Numbers: Strip currency symbols and commas. Store as plain numbers. Store currency separately.
Arrays: Extract all matching items (e.g., all line items, all parties)
Booleans: Infer from presence/absence of clauses (e.g., "confidentiality" section exists → true)
Null: If a field cannot be found in the document, set to null — never fabricate data

Step 4: Validate

After extraction, validate:

Required fields have values (warn if missing, don't fail)
Dates are valid ISO 8601
Numbers are parseable
Line items / arrays have consistent structure
Totals add up where applicable (e.g., subtotal + tax = total)

Flag any inconsistencies:

⚠ Line items sum to $4,231.00 but invoice total shows $4,331.00

Step 5: Write Output

JSON output (default):

{
  "source": "invoice-001.pdf",
  "extracted_at": "2026-03-31T14:30:00Z",
  "preset": "invoice",
  "confidence": "high",
  "data": { ... },
  "warnings": []
}

CSV output (for batch): Flatten nested objects. One row per document. Arrays become semicolon-delimited strings.

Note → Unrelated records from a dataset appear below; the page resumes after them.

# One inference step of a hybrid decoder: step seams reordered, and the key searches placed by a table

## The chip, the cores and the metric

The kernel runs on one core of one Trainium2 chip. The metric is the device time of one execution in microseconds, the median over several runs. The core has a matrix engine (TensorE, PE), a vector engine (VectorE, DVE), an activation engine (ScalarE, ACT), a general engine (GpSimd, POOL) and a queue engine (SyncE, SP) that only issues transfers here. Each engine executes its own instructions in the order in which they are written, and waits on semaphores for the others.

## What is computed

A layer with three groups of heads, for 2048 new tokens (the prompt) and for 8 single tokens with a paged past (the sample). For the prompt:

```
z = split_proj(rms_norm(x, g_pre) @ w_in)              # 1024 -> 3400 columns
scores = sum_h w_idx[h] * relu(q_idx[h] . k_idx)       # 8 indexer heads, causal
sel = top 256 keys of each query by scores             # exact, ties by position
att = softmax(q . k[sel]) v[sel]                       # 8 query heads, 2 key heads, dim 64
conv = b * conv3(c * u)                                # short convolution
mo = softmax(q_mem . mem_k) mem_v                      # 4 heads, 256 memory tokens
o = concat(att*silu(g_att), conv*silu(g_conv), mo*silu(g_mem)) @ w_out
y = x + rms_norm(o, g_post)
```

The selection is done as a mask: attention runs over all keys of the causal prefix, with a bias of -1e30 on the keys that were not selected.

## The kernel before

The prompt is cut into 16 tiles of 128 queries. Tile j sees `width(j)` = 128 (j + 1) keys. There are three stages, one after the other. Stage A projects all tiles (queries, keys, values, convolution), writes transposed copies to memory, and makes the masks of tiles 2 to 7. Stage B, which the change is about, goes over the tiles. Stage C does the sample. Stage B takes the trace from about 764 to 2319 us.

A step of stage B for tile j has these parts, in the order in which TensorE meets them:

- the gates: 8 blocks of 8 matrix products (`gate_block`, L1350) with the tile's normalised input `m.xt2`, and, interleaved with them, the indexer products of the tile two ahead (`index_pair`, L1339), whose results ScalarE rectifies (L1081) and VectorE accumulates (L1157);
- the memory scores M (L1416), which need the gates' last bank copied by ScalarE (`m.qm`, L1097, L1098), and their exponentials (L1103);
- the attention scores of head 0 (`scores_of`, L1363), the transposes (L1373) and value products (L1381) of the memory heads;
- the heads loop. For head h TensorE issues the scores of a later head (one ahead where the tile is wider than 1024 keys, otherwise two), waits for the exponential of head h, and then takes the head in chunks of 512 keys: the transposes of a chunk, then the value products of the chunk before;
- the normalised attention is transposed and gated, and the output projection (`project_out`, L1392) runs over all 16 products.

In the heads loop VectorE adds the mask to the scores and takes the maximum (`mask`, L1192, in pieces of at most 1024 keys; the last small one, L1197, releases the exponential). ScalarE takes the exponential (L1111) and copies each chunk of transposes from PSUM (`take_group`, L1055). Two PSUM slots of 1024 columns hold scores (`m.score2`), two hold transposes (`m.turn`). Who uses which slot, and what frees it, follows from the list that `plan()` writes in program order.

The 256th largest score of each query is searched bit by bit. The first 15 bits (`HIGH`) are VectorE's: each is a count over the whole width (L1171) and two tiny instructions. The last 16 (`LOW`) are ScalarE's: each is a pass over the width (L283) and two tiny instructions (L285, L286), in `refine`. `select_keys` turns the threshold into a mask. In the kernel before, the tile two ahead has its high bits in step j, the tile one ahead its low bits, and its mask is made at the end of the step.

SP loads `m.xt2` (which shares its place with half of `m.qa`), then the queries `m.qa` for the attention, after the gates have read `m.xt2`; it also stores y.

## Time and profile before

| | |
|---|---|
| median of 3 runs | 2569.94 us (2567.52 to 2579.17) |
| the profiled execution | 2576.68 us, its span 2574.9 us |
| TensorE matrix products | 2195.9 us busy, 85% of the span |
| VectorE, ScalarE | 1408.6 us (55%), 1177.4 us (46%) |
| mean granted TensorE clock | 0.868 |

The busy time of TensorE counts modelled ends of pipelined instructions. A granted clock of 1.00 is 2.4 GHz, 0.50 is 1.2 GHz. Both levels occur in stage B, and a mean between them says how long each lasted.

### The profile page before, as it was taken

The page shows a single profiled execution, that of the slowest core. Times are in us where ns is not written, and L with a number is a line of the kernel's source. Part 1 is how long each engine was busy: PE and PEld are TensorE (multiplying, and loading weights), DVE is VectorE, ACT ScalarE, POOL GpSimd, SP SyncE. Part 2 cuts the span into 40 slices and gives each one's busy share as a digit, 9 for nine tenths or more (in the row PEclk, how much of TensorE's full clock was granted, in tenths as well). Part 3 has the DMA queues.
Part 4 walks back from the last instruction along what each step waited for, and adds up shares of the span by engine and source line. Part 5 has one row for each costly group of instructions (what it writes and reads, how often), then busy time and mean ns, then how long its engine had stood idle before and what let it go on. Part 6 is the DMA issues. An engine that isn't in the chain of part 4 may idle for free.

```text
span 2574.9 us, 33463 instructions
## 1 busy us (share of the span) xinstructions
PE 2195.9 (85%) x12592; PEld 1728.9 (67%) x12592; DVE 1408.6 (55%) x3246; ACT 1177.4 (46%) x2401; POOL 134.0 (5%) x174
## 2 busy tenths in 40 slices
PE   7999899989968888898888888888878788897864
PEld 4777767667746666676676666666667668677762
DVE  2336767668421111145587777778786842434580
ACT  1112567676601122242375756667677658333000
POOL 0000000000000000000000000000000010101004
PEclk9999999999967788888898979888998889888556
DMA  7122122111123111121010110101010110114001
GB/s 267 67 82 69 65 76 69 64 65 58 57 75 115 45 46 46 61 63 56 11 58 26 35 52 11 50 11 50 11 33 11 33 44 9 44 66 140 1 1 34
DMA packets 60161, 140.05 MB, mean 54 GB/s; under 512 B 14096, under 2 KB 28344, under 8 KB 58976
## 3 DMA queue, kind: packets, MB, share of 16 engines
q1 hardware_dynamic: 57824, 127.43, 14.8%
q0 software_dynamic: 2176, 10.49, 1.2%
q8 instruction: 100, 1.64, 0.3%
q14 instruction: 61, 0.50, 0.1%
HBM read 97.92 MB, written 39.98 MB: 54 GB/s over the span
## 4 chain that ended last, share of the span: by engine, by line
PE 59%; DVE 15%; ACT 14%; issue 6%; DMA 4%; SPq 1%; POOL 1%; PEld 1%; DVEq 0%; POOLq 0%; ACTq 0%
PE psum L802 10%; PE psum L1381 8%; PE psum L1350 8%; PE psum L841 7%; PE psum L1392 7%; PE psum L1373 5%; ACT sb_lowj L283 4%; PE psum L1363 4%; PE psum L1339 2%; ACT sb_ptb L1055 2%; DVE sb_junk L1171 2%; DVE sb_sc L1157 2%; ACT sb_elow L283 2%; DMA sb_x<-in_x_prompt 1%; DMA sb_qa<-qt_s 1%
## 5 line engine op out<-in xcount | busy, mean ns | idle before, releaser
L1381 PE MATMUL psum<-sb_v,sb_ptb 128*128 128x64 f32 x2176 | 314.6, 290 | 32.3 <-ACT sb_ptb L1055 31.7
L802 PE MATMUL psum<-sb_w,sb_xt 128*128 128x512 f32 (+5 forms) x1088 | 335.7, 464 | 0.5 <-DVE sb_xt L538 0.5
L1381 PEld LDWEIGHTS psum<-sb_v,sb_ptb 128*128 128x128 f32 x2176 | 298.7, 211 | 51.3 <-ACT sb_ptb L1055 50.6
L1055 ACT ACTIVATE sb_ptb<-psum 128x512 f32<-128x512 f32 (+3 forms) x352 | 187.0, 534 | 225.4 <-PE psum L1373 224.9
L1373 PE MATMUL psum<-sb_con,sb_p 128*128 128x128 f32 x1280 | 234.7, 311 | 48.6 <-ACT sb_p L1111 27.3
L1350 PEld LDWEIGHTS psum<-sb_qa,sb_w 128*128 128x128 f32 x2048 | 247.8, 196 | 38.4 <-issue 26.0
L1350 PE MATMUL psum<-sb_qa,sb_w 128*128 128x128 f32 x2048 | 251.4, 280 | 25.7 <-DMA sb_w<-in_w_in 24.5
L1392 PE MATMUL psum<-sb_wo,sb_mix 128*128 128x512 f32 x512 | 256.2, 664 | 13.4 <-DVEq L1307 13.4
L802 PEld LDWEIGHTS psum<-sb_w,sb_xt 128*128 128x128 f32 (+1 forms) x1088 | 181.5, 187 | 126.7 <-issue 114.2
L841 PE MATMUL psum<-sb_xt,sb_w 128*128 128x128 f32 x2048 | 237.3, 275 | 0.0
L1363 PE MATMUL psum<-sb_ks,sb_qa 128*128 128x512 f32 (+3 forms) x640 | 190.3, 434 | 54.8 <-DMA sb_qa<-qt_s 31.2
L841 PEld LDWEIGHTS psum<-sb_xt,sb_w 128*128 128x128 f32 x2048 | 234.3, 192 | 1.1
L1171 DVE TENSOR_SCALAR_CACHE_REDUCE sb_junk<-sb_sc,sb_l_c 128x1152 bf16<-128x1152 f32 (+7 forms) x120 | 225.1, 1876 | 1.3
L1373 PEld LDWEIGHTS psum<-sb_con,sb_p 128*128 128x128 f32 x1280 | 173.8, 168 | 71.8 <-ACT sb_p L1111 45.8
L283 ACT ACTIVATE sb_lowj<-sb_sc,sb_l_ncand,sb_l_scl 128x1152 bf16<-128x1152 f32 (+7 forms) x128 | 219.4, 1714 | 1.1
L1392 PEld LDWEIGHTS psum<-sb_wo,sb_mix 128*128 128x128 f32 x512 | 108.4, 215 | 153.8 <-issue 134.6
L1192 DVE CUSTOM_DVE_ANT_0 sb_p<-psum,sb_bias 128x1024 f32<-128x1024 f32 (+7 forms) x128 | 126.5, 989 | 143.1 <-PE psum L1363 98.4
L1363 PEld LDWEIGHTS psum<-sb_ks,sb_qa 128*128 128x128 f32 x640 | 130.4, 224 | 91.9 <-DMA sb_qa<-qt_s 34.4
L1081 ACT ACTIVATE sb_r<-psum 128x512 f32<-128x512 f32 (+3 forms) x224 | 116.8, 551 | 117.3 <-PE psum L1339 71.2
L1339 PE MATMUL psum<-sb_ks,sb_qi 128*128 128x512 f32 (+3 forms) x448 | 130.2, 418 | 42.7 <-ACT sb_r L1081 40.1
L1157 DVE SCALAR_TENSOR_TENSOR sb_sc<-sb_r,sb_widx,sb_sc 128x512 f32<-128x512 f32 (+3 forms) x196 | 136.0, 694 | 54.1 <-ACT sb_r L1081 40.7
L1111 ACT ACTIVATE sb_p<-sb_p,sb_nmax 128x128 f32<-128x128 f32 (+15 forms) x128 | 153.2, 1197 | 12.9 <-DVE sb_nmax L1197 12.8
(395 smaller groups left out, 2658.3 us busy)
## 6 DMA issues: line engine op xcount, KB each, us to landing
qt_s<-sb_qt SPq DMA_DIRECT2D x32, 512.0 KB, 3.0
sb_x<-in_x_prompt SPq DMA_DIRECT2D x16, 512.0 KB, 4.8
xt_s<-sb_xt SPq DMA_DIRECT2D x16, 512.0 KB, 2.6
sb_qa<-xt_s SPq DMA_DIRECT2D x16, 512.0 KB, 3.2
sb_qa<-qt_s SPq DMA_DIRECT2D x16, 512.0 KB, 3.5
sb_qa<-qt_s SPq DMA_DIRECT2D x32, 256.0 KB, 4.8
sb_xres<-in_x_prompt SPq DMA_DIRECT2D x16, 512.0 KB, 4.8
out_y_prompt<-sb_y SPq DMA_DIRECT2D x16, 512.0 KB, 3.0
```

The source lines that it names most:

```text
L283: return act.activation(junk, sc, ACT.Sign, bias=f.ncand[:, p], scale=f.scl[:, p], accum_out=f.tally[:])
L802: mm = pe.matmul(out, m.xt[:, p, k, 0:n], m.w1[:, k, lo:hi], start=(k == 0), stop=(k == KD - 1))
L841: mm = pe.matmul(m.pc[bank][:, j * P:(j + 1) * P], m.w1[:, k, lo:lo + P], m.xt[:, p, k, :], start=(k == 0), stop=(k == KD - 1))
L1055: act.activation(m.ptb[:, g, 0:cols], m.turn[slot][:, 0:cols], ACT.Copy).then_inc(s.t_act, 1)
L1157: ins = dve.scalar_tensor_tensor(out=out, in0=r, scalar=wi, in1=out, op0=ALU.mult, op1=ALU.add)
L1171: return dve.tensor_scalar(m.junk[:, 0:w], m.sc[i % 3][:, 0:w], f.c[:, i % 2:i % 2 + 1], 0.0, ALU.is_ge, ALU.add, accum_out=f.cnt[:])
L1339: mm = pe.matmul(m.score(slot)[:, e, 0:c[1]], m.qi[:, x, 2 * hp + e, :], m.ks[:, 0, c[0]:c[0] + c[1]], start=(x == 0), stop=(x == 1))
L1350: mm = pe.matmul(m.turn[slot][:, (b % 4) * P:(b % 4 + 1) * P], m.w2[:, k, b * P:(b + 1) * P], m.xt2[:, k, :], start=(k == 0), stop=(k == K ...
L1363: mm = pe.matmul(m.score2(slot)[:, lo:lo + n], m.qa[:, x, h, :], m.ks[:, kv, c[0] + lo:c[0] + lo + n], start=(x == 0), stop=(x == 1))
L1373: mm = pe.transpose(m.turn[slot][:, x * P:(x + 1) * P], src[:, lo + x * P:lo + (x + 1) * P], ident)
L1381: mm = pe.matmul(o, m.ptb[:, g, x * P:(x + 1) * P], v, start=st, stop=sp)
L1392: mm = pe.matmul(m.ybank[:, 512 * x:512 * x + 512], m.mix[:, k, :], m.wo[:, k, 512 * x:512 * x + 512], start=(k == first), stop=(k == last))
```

Markdown output: Render as a clean markdown table or key-value list.

Batch Mode

When processing multiple files:

Extract each file against the same schema
Report progress: Extracting 5/23: receipt-005.pdf...
Aggregate results:
- JSON: array of extraction objects
- CSV: one row per document, header row from schema fields

Report summary:

✓ Extracted 23/23 files
  Preset: invoice
  Format: csv
  Output: invoices.csv
  Warnings: 2 files had missing fields

Error Handling

If a field can't be found, set to null and add a warning — never guess
If the document doesn't match the preset type (e.g., invoice preset on a resume), warn the user
If OCR quality is poor, flag low confidence and still attempt extraction
Report which fields were found vs. missing for each document

Custom Schema Example

User says: /doc-extract --fields "tenant_name, unit_number, monthly_rent, lease_start, lease_end, security_deposit" ./leases/

Build schema:

{
  "tenant_name": "string",
  "unit_number": "string",
  "monthly_rent": "number",
  "lease_start": "date",
  "lease_end": "date",
  "security_deposit": "number"
}

Then extract each file against this schema.